Oh ye Egyptians, they may say to you that I have not made an expedition hither for any other object than that of abolishing your religion . . . but tell the slanderers that I have not come to you except for the purpose of restoring your rights from the hands of the oppressors.

—Napoleon Bonaparte, Alexandria, 2 July 1798

Our armies do not come into your cities and lands as conquerors or enemies, but as liberators . . . . It is the hope and desire of the British people and the nations in alliance with them that the Arab race may rise once more to greatness and renown among the peoples of the earth.

—General F. S. Maude, commander of British forces, Baghdad, 19 March 1917

Unlike many armies in the world, you came not to conquer, not to occupy, but to liberate, and the Iraqi people know this.

—Donald Rumsfeld, U.S. secretary of defense, Baghdad, 29 April 2003

The United States has been deeply involved in the Middle East for many years, notably since the signing of an oil exploration deal with Saudi Arabia in 1933. It has been a major, and generally the dominant, Middle East power since U.S. forces landed in North Africa and Iran in 1942. Today, with American troops occupying Iraq and battling a stubborn insurgency there, we have entered an entirely new phase in the long encounter between the United States and the Middle East.

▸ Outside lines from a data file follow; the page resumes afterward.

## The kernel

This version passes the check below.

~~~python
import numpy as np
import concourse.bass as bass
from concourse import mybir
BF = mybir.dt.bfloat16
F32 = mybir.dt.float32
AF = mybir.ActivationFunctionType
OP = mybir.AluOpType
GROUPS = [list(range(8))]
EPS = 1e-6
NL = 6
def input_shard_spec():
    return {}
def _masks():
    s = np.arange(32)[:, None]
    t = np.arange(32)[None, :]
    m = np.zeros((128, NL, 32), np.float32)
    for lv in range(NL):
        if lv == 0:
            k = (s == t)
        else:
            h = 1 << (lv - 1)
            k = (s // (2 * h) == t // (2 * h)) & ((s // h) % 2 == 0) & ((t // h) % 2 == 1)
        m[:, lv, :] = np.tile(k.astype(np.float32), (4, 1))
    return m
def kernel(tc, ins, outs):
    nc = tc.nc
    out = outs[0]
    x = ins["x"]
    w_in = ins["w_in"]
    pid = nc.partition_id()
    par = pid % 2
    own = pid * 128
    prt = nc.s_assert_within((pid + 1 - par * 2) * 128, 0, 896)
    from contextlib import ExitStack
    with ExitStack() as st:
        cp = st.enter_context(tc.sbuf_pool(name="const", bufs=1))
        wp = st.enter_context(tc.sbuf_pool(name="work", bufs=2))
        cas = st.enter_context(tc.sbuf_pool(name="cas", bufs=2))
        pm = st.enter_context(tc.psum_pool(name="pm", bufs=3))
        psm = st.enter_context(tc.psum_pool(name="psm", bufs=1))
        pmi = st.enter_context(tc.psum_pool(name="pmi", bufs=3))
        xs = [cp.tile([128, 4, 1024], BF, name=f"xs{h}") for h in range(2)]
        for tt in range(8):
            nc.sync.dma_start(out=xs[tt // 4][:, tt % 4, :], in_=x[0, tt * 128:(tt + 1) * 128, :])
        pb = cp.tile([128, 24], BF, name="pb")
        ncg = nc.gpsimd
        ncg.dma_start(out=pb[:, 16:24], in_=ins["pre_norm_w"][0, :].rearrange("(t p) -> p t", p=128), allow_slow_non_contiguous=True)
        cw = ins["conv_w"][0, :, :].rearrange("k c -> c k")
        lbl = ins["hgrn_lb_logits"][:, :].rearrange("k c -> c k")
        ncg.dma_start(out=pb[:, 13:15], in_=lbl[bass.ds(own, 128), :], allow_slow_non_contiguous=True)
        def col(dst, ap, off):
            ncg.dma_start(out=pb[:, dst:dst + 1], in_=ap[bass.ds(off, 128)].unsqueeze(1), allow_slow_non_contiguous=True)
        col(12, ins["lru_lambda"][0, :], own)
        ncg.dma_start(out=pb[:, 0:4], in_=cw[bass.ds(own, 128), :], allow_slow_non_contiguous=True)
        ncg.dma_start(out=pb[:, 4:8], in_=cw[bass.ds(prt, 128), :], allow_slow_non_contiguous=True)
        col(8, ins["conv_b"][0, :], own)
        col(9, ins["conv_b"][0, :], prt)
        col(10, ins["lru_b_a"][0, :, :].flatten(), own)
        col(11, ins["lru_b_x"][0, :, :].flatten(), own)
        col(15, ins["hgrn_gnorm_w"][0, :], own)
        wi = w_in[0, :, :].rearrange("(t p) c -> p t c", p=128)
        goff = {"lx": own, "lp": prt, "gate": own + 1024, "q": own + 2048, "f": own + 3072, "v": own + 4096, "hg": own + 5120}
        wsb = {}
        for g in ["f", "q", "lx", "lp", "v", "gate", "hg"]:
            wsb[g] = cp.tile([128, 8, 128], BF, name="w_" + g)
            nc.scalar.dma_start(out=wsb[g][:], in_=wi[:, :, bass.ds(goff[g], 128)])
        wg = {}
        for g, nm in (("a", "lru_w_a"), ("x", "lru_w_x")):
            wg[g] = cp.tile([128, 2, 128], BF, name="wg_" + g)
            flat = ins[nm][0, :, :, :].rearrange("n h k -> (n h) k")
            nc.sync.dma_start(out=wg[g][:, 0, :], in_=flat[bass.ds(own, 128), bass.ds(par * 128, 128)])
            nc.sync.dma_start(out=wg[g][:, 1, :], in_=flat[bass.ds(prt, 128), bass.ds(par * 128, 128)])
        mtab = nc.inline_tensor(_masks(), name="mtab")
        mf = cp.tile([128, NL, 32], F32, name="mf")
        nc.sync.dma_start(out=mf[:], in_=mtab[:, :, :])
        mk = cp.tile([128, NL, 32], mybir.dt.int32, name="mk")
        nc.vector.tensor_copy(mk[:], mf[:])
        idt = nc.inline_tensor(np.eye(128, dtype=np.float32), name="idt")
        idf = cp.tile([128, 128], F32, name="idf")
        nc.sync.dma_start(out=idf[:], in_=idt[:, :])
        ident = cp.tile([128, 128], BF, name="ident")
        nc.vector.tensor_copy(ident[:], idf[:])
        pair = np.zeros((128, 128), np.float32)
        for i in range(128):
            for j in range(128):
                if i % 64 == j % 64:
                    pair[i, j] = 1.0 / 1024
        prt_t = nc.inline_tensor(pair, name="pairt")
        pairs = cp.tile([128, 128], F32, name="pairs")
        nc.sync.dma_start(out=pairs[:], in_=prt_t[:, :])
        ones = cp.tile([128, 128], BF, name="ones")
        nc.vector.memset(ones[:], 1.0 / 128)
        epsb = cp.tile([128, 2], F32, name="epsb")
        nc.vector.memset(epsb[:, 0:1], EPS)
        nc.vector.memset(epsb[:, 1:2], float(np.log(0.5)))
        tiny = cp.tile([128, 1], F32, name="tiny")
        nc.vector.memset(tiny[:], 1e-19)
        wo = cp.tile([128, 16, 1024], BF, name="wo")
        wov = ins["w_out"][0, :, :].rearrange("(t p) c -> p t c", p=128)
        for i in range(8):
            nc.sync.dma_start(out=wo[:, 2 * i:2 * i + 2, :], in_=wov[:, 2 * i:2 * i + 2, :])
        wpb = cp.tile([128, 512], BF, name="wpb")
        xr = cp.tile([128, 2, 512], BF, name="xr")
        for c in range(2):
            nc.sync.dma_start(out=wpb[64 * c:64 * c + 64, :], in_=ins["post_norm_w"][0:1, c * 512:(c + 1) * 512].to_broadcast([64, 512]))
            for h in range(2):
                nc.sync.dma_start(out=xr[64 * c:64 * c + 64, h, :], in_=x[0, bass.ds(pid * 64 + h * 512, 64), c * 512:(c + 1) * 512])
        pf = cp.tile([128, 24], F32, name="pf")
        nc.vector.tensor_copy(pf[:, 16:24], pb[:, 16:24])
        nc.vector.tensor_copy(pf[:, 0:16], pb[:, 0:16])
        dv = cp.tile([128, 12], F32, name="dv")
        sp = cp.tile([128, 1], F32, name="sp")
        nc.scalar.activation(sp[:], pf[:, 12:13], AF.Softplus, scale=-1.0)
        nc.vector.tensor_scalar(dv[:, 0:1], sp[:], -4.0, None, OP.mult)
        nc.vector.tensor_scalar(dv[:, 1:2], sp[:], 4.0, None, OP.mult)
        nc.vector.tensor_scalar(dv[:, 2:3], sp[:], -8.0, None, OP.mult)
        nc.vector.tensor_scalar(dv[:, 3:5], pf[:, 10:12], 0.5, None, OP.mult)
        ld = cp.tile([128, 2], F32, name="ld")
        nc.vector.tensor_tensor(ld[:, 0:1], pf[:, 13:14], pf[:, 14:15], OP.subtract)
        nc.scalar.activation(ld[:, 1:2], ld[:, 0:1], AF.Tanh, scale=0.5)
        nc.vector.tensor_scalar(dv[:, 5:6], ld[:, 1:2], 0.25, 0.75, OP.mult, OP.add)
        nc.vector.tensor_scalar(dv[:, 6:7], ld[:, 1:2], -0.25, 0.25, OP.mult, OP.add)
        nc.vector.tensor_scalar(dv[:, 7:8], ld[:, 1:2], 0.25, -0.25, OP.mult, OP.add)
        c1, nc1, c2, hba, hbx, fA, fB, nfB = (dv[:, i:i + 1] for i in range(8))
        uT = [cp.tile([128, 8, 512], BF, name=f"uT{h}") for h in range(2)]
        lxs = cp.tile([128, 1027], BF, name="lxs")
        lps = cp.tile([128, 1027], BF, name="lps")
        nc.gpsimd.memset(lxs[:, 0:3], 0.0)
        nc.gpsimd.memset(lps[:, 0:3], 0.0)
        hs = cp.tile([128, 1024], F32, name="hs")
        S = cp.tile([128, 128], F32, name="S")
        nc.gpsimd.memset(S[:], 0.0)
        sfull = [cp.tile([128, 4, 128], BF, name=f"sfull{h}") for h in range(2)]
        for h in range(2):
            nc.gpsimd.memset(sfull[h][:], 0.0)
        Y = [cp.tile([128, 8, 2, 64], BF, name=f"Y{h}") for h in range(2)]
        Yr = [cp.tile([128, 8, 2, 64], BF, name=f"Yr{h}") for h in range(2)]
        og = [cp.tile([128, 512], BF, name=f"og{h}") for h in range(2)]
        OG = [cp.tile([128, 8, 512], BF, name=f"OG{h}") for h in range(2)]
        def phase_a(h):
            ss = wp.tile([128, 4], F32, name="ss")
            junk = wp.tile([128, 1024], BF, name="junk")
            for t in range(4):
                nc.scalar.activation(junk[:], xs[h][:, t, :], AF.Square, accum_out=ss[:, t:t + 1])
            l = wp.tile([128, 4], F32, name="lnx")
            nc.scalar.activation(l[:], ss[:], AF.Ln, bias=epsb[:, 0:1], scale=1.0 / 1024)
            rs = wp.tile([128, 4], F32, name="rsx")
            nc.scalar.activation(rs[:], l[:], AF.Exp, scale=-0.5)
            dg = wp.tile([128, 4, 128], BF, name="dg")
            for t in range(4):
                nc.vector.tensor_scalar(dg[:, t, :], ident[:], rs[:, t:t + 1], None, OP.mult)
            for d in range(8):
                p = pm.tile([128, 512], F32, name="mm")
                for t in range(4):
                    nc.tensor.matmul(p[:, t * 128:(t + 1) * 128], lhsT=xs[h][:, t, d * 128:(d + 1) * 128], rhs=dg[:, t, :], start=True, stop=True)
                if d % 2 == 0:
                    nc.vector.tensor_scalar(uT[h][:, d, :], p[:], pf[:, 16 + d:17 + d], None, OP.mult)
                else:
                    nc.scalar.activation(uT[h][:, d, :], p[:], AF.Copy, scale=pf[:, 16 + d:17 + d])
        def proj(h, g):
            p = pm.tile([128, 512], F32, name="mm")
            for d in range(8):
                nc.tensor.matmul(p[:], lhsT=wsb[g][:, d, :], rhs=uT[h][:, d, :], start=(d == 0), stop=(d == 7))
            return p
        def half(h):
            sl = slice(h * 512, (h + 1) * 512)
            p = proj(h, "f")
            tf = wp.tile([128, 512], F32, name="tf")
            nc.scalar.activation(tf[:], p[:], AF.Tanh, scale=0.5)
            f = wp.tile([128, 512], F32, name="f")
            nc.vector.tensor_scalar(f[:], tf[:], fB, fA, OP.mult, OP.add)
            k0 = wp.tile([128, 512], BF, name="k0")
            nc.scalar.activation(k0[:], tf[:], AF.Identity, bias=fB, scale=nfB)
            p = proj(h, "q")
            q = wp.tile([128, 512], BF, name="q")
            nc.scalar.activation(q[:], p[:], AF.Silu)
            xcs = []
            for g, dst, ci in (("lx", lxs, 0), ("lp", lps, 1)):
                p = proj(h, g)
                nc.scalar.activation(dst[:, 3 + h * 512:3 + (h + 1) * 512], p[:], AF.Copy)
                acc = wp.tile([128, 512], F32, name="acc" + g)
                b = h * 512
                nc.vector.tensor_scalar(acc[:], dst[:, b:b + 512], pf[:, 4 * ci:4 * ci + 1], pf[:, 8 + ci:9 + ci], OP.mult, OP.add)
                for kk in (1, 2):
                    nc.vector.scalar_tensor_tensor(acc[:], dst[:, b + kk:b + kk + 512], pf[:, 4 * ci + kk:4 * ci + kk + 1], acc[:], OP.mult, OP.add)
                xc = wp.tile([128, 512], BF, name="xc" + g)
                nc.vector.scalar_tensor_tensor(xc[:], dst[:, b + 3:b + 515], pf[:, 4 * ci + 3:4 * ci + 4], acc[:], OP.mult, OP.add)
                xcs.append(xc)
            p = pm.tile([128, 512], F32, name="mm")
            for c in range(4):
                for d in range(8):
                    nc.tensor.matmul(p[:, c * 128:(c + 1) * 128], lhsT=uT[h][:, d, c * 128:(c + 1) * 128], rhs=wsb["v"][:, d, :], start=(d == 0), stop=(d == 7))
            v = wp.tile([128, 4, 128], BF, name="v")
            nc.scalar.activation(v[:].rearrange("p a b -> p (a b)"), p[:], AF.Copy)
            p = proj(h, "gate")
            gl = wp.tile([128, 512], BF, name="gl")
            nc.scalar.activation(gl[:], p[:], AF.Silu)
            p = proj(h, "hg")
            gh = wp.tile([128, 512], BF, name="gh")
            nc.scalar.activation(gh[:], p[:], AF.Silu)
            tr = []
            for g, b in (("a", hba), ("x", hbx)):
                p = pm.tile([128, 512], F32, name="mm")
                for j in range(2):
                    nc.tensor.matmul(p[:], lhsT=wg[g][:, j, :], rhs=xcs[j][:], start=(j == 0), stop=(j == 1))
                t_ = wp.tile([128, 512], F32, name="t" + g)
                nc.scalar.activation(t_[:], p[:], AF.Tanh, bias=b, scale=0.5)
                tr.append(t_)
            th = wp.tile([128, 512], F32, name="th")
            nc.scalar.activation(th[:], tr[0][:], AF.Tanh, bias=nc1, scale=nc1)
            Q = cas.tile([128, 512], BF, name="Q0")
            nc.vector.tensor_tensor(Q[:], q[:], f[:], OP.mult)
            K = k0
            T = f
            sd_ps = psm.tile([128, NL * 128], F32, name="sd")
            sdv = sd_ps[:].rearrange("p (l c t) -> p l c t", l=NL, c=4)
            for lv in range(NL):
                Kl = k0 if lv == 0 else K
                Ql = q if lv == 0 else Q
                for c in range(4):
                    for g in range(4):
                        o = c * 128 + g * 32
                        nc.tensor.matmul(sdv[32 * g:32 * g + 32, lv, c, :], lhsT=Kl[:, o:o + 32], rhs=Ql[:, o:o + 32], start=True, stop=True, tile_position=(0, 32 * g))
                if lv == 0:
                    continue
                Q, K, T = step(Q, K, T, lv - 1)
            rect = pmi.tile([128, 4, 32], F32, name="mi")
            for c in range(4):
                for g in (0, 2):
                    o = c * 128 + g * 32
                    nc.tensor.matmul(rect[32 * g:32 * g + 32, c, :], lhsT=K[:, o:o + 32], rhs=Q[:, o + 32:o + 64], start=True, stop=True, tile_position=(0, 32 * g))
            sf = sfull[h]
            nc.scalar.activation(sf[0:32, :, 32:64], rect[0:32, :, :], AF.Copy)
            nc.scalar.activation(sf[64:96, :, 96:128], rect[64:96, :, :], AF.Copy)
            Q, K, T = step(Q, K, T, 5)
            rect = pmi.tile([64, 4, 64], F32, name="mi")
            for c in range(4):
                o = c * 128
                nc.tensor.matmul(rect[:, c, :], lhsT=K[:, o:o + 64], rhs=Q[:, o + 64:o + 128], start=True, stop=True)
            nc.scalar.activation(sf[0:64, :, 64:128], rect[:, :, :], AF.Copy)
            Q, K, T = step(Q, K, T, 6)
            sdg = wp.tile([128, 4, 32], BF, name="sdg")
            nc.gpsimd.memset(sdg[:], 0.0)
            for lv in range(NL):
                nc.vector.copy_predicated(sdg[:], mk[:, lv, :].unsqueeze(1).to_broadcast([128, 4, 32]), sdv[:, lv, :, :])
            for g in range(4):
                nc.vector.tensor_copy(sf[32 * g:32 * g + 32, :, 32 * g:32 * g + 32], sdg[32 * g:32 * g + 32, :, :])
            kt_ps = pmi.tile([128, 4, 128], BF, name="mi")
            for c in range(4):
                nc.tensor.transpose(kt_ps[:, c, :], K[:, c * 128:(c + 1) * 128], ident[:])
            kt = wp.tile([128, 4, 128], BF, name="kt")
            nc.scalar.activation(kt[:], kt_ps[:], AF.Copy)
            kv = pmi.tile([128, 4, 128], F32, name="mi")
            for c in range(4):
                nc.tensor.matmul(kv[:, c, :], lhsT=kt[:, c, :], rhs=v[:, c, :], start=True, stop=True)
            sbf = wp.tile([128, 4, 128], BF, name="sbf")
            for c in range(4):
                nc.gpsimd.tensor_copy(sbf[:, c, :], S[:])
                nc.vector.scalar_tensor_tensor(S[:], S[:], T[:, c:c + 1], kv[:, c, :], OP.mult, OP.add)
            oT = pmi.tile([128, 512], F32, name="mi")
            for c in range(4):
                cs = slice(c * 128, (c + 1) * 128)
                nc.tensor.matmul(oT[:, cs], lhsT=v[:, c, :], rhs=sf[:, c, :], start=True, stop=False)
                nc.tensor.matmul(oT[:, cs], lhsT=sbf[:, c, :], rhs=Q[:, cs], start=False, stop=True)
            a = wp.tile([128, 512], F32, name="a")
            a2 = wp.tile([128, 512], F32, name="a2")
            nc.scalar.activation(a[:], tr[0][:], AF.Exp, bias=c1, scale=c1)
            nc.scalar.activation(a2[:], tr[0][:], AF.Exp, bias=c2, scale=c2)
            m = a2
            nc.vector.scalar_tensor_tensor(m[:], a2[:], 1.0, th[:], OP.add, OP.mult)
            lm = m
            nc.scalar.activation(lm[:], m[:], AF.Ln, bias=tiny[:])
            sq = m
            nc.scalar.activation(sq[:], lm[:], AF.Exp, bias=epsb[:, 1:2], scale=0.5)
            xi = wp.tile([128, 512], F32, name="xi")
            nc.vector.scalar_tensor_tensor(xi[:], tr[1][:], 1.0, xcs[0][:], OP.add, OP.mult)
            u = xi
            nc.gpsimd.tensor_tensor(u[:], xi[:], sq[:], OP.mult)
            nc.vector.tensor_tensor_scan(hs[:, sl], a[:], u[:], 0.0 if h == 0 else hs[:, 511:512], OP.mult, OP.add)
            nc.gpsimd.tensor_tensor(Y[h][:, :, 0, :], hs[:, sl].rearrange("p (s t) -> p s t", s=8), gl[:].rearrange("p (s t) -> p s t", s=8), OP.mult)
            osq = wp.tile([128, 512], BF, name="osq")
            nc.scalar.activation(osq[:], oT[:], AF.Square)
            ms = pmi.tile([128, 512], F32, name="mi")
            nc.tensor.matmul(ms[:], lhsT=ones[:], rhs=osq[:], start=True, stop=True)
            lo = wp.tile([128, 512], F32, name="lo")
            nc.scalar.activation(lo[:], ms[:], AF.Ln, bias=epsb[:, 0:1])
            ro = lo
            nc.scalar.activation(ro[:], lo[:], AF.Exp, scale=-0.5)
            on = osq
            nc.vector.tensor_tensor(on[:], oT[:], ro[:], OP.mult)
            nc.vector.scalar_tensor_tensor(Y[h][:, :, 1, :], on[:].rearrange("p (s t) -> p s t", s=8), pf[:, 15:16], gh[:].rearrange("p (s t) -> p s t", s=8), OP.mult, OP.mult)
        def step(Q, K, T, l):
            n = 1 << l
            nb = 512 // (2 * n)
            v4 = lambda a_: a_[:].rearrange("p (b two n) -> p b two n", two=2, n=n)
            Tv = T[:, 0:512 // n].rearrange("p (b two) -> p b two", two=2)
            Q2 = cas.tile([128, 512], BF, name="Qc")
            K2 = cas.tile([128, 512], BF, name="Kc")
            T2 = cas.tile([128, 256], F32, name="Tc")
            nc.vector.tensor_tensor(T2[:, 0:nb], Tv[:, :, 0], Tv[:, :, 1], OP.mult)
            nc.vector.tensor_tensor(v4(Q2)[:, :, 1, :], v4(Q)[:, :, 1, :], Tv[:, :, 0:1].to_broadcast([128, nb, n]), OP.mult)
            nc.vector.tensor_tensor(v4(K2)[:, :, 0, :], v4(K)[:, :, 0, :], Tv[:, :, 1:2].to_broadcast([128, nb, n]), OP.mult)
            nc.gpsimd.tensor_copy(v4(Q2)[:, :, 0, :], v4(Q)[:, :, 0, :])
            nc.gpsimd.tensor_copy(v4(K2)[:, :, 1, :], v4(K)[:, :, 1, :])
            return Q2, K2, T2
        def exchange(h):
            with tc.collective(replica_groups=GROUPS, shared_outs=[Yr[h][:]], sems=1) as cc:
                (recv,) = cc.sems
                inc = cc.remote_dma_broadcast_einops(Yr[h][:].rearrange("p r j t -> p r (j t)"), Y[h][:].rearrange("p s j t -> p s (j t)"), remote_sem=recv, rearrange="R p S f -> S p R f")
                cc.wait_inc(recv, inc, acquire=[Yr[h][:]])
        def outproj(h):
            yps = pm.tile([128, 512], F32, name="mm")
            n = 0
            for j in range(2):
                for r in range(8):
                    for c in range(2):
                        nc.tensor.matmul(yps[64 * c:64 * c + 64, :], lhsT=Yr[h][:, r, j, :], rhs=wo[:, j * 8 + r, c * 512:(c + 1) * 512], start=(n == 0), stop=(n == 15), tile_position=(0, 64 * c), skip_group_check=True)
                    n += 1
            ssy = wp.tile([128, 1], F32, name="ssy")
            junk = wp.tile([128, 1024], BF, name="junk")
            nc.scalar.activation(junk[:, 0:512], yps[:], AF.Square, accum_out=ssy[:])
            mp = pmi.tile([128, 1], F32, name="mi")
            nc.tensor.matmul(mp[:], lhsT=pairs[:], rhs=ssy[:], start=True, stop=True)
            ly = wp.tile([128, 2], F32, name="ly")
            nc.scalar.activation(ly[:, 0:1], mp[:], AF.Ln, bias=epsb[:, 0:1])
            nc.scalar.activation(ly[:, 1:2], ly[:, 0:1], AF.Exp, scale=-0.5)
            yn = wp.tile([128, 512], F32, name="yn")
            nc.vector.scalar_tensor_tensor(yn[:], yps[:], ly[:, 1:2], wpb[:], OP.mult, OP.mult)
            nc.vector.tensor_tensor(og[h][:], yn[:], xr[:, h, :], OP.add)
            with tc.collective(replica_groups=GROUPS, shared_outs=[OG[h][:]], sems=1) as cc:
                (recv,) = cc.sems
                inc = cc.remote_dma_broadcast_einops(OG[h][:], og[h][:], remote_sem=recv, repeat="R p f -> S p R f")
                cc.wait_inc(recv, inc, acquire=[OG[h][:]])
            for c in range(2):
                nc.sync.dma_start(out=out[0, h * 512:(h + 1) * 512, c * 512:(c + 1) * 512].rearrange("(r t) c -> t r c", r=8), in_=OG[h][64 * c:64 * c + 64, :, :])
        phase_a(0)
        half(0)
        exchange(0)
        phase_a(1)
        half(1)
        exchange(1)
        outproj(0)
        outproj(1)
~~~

Starting in the mid-nineteenth century, the United States gained renown for its educational, medical, and charity efforts in the Middle East. Major universities in Beirut, Istanbul, and Cairo are the enduring fruit of these efforts. Thereafter, it was seen as a noncolonial, and even an anticolonial, power. Since World War II, however, America has intervened more and more in the region's internal affairs and conflicts. Once admired, the United States is now resented for the establishment of military bases, its support for a series of oppressive regimes, a history of Western control of Middle Eastern oil, and its position on Palestine.

According to figures produced by a variety of research institutes, the United States has become almost universally unpopular in the vast region from Morocco to the borders of Central Asia. This has been a direct consequence of the Iraq war, and notably of the revelation that the core pretexts offered for the U.S. invasion were false, of the growing Iraqi opposition to the occupation, and of images of the hellish chaos in Iraq today broadcast everywhere in the world. The United States is increasingly being perceived as stepping into the boots of Western colonial occupiers who are still remembered bitterly in the Middle East. This colonial legacy is not ancient history. In the 1960s, in the living memory of people in the Middle East in their [End Page 1] fifties and older—in other words, the entire decision-making generation—British troops were fighting Arabs in Aden and French troops were fighting Arabs in Algeria.

The Bush administration has acted as if it was unaware of this history. It marched into Iraq proclaiming the very best of intentions while ignoring the fact that in the eyes of most Middle Easterners, it is actions, not proclaimed intentions, that count. They have heard such proclamations before, as the epigraphs above indicate. Even if Americans do not see those actions, they go on every single day, in Fallujah for example, which has been the scene of nearly daily battles since the city was retaken with great loss of life and massive destruction in November 2004. The constant fighting in many parts of Iraq, which often includes U.S. aerial bombardment, is well covered by the press and TV in the Middle East. Having lived in Beirut for fifteen years, including nearly ten years of war, I can tell you that the bombardment of built-up urban areas is in fact much less accurate and precise than it may look from the air or can be made to look on TV. A 500-lb. bomb, for example, can kill or maim to a radius of 200 meters. Unfortunately, U.S. TV, the primary news source for most...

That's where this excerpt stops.